7. A method (500) for estimating an optimized dispatch plan for a retail network, said method (500) comprising:
receiving (502), by one or more processors (202), a product order from a customer through a user interface of a computing device (104);
predicting (504), by the one or more processors (202), a repeat propensity score associated with the customer for making another order;
determining (516), by the one or more processors (202), dispatch constraints associated with the product order; and
estimating, by the one or more processors (202), the optimized dispatch plan based at least on the predicted repeat propensity score and the determined dispatch constraints.
8. The method (500) as claimed in claim 7, comprising waiting (510), by the one or more processors (202), for a predetermined time for the customer to make another order if the predicted repeat propensity score is more than a predetermined threshold.

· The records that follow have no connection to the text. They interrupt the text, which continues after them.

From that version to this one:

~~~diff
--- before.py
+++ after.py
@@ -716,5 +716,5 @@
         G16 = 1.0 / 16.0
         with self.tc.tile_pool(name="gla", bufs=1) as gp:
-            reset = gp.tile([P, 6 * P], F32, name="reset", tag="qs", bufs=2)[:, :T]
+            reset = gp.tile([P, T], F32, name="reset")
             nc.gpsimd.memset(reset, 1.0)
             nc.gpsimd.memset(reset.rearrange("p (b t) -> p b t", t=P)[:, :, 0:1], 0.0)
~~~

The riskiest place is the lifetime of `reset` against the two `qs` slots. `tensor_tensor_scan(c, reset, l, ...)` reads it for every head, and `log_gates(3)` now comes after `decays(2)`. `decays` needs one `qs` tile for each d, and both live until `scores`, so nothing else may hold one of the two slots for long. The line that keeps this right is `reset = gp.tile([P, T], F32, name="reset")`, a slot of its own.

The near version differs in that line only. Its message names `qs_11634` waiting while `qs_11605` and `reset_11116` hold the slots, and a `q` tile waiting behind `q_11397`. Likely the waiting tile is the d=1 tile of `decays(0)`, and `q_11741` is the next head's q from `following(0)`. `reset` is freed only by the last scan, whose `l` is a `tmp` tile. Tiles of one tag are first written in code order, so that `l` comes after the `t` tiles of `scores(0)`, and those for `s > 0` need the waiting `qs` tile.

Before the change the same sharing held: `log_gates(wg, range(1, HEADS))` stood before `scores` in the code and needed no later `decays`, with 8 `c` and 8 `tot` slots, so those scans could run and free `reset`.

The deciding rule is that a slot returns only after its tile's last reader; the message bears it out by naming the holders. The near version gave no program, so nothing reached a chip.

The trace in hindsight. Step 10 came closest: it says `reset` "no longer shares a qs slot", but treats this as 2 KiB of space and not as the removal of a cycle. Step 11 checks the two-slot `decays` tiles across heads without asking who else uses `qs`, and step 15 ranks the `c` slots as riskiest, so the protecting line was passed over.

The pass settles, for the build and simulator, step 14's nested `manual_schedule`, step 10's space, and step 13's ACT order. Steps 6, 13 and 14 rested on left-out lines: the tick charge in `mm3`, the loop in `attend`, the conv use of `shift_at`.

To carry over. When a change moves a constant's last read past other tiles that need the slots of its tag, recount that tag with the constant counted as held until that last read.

9. The method (500) as claimed in claim 7, comprising dispatching, by the one or more processors (202), products together when there are no dispatch constraints associated with the product order.
10. The method (500) as claimed in claim 7, comprising dispatching, by the one or more processors (202), products separately when there are dispatch constraints associated with the product order.

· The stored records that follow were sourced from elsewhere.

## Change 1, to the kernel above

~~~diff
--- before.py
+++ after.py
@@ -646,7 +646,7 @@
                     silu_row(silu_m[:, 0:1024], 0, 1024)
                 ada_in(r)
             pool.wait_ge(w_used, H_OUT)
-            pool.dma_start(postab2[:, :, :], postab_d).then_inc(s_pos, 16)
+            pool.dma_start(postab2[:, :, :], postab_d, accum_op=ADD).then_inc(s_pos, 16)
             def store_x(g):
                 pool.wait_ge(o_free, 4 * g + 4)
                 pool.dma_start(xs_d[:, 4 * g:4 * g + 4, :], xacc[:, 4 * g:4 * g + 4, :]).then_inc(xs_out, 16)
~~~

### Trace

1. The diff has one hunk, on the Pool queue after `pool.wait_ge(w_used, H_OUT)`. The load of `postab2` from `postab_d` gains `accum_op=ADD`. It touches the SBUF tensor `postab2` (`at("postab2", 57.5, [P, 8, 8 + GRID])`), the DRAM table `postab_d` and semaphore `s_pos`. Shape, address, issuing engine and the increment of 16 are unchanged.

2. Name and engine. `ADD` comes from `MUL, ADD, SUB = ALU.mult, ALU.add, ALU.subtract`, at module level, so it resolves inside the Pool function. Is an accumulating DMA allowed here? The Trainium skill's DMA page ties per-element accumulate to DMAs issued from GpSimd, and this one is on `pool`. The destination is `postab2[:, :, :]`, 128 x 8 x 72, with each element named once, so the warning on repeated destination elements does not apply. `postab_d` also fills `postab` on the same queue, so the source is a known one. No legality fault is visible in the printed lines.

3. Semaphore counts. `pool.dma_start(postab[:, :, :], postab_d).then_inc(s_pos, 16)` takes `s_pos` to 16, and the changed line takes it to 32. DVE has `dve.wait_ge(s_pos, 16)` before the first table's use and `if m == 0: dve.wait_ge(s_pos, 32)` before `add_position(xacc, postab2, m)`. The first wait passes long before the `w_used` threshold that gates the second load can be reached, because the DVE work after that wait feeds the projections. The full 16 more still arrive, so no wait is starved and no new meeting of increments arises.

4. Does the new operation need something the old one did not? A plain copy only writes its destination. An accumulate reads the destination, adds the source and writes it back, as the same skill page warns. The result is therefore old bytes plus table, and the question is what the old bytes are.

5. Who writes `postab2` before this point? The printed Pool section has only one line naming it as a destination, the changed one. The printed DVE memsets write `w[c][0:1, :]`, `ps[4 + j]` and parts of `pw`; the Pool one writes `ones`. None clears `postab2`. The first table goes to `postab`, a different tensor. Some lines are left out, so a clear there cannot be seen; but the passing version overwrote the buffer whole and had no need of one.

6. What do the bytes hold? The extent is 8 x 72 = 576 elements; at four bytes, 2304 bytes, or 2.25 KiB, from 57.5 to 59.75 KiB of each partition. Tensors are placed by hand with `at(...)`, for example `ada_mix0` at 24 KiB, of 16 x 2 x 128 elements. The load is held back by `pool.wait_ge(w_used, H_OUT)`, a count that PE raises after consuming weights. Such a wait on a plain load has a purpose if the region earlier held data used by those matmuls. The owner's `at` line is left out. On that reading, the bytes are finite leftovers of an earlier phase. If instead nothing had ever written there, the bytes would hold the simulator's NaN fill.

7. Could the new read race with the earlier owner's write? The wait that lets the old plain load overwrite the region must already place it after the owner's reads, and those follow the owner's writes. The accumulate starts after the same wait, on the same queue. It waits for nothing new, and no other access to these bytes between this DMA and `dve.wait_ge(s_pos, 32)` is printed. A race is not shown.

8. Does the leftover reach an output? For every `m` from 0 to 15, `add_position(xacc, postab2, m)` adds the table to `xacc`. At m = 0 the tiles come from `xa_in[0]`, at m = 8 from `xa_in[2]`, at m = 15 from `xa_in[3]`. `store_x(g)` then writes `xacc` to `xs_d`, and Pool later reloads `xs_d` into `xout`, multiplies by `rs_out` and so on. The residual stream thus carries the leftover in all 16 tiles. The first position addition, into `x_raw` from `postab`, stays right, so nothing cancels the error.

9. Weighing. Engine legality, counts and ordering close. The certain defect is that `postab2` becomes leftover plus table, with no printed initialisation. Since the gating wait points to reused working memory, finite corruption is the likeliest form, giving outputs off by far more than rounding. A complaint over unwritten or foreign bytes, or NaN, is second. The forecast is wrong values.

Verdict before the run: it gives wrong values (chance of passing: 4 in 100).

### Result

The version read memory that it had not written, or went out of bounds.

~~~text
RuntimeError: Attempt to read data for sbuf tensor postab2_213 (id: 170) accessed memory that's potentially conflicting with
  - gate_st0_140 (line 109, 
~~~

11. A user equipment (104), comprising:
one or more processors; and
a memory coupled to the one or more processors, wherein the memory includes processor-executable instructions, which on execution, cause the one or more processors to:
transmit one or more product orders to a system to enable the system to process the one or more product orders and allocate an optimized dispatch plan, wherein the optimized dispatch plan is transmitted to another user equipment for execution.